My point is that these wines are far and away the exceptions way out in the tail of the distribution. Exceptions just prove the rule.

Or is that wrong? Do you think there are substantial enough numbers that it represents a distinct population?

Sure, there are plenty of wines that are < $15 that folks seem to like. The issue is that they will eventually tire of them as they all seem to taste the same because they are all products of similar industrial processes.
I don't agree about "all products of similar industrial processes", but this is an interesting hypotheses. It would be very tricky to test in a quantitative way, but I wonder if this is what did in Aussie Shiraz, which has plunged in sales.

I think this is exactly what happened to Aussie shiraz. When too many are indistinguishable, it becomes wine food product. The same thing happened to gloppy wines from Spain and Italy. It hasn't seemed to have been as bad in France, but it's hard for me to tell.
 
originally posted by MLipton:
originally posted by VLM:
originally posted by MLipton:

What is good wine? How do you define it?

The standard definition is whether or not it is vlm-tr approved, otherwise it's plonk.

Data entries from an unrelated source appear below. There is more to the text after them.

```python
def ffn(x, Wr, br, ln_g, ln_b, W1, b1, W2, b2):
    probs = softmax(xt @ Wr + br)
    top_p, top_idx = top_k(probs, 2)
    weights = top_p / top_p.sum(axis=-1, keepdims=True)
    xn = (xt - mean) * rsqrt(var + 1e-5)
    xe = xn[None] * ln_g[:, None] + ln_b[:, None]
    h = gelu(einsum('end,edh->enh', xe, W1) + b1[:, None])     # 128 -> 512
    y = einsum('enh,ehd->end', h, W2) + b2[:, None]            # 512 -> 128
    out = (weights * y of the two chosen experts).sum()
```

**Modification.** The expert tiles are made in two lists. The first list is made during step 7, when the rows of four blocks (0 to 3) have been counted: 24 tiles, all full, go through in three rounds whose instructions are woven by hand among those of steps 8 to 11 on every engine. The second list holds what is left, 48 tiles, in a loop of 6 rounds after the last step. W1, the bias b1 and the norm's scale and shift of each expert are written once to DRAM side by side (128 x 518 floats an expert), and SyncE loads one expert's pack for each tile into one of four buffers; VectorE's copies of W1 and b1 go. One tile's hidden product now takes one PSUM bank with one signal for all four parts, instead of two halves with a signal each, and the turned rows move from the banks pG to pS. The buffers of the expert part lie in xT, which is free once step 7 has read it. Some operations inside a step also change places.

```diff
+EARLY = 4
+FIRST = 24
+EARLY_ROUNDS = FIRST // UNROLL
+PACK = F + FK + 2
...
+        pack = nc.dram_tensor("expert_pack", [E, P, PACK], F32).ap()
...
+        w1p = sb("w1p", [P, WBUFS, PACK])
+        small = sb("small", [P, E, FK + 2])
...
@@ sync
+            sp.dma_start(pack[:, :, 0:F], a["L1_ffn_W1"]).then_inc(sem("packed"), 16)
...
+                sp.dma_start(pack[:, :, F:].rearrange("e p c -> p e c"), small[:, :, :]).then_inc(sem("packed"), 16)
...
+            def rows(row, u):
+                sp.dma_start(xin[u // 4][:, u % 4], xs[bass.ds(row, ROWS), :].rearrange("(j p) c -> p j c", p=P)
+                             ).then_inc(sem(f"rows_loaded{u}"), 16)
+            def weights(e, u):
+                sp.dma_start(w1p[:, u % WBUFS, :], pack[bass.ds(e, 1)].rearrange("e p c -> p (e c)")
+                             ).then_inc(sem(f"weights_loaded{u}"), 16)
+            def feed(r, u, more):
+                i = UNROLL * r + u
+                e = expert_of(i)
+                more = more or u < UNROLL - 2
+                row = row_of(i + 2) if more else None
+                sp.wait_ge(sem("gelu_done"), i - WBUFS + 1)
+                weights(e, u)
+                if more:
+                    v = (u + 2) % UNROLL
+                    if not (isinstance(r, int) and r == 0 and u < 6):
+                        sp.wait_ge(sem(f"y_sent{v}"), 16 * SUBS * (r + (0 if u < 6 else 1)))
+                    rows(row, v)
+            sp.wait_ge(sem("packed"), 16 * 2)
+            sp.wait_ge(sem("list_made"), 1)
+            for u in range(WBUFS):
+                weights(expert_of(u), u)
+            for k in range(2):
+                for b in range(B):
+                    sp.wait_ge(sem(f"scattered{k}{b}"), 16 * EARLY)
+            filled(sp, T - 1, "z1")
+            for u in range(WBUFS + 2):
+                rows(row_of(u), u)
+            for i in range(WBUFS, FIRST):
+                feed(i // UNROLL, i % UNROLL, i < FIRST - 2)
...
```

I'm sorta like the positive control and Jay Miller (the bad one) is the negative control.

Thanks for clarifying, VLM. Until I see covariance statistics, though, I'm not going to be entirely comfortable.

Mark Lipton

We correlate -.99.
 
originally posted by MLipton:
Good work in the vineyard makes that "little help" unnecessary, assuming you haven't planted gamay in Lodi, for instance.

So can you point me to the outstanding examples of CA Melon de Bourgogne? Chenin Blanc? Riesling?

Mark Lipton
Historically, yes. Chalone Pinot Blanc was really Melon de Bourgogne -- it was great (not like Muscadet, but that's terroir, isn't it?), and Chalone also made outstanding Chenin Blanc. But I haven't tasted those wines in years so I don't know what they're like these days. Stony Hill used to make great Riesling -- again, don't know what it's like now. I have a bottle of Dashe Riesling to try that I'm looking forward to. But once again, with Dick Graff and the McCreas who made those wines, we're looking at non-Davis trained people.
 
originally posted by Claude Kolm:
originally posted by MLipton:
Good work in the vineyard makes that "little help" unnecessary, assuming you haven't planted gamay in Lodi, for instance.

So can you point me to the outstanding examples of CA Melon de Bourgogne? Chenin Blanc? Riesling?

Mark Lipton
Historically, yes. Chalone Pinot Blanc was really Melon de Bourgogne -- it was great (not like Muscadet, but that's terroir, isn't it?), and Chalone also made outstanding Chenin Blanc.

No shit, those old Chalones were great. How are they these days?
 
originally posted by MLipton:
-- but what then are the right grapes for Napa or Paso? Mourvedre? Carignan? Grenache? Nero d'Avola? Aglianico?

Mark Lipton

Since you asked, in the Napa Valley (excluding the Carneros District), I'd vote for Cabernet Sauvignon. You have my permission to graft over everything else, unless of course you'd like to retain some Merlot and Cabernet Franc so as to continue producing Bordeaux-style blends.

I'm more forgiving when it comes to setting up the approved-variety parameters in the Paso Robles AVA. Cabernet Sauvignon has proven to be very well-suited to the area, as have most of the Rhne varieties (both white and red). Simple economic sense precludes the use of Syrah, but Mourvedre and Grenache do just fine there, and I'm very encouraged with the quality of the Italian varieties coming out of the area. I haven't seen much Nero d'Avola (yet), but Luna Matta Vineyard is growing some excellent Aglianico and Nebbiolo. Neither will be immediately mistaken for their Italianate counterparts but they're credible warmest-climate grapes that will have their potential unveiled as soon as more winemakers figure out how to make the best of a good thing.